(INSTRUCTIONS TO FOLLOW)
Please retype all the data below exactly, line for line.

(Dataset excerpts)
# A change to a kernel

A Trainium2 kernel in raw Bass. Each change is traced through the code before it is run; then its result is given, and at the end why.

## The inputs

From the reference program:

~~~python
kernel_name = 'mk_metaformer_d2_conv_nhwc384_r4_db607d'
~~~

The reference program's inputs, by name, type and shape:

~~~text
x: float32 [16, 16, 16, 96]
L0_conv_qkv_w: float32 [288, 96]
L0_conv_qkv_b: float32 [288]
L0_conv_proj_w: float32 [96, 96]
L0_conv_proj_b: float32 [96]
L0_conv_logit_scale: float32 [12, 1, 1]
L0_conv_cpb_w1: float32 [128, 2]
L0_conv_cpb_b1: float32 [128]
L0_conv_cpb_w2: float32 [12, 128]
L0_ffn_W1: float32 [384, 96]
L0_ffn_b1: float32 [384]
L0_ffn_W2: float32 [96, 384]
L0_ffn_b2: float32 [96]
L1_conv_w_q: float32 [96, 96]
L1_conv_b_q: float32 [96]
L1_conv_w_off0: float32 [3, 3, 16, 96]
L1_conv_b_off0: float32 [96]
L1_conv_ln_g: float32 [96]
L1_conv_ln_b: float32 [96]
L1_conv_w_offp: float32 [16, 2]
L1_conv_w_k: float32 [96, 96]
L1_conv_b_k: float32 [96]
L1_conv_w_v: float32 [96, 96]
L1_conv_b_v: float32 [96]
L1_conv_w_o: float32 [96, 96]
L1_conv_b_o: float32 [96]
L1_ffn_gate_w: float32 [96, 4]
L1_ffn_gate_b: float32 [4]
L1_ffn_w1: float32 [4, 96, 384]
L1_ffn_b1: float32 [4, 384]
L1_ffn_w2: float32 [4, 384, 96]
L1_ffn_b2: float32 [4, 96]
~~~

(ANSWER SPACE)
# A change to a kernel

A Trainium2 kernel in raw Bass. Each change is traced through the code before it is run; then its result is given, and at the end why.

## The inputs

From the reference program:

~~~python
kernel_name = 'mk_metaformer_d2_conv_nhwc384_r4_db607d'
~~~

The reference program's inputs, by name, type and shape:

~~~text
x: float32 [16, 16, 16, 96]
L0_conv_qkv_w: float32 [288, 96]
L0_conv_qkv_b: float32 [288]
L0_conv_proj_w: float32 [96, 96]
L0_conv_proj_b: float32 [96]
L0_conv_logit_scale: float32 [12, 1, 1]
L0_conv_cpb_w1: float32 [128, 2]
L0_conv_cpb_b1: float32 [128]
L0_conv_cpb_w2: float32 [12, 128]
L0_ffn_W1: float32 [384, 96]
L0_ffn_b1: float32 [384]
L0_ffn_W2: float32 [96, 384]
L0_ffn_b2: float32 [96]
L1_conv_w_q: float32 [96, 96]
L1_conv_b_q: float32 [96]
L1_conv_w_off0: float32 [3, 3, 16, 96]
L1_conv_b_off0: float32 [96]
L1_conv_ln_g: float32 [96]
L1_conv_ln_b: float32 [96]
L1_conv_w_offp: float32 [16, 2]
L1_conv_w_k: float32 [96, 96]
L1_conv_b_k: float32 [96]
L1_conv_w_v: float32 [96, 96]
L1_conv_b_v: float32 [96]
L1_conv_w_o: float32 [96, 96]
L1_conv_b_o: float32 [96]
L1_ffn_gate_w: float32 [96, 4]
L1_ffn_gate_b: float32 [4]
L1_ffn_w1: float32 [4, 96, 384]
L1_ffn_b1: float32 [4, 384]
L1_ffn_w2: float32 [4, 384, 96]
L1_ffn_b2: float32 [4, 96]
~~~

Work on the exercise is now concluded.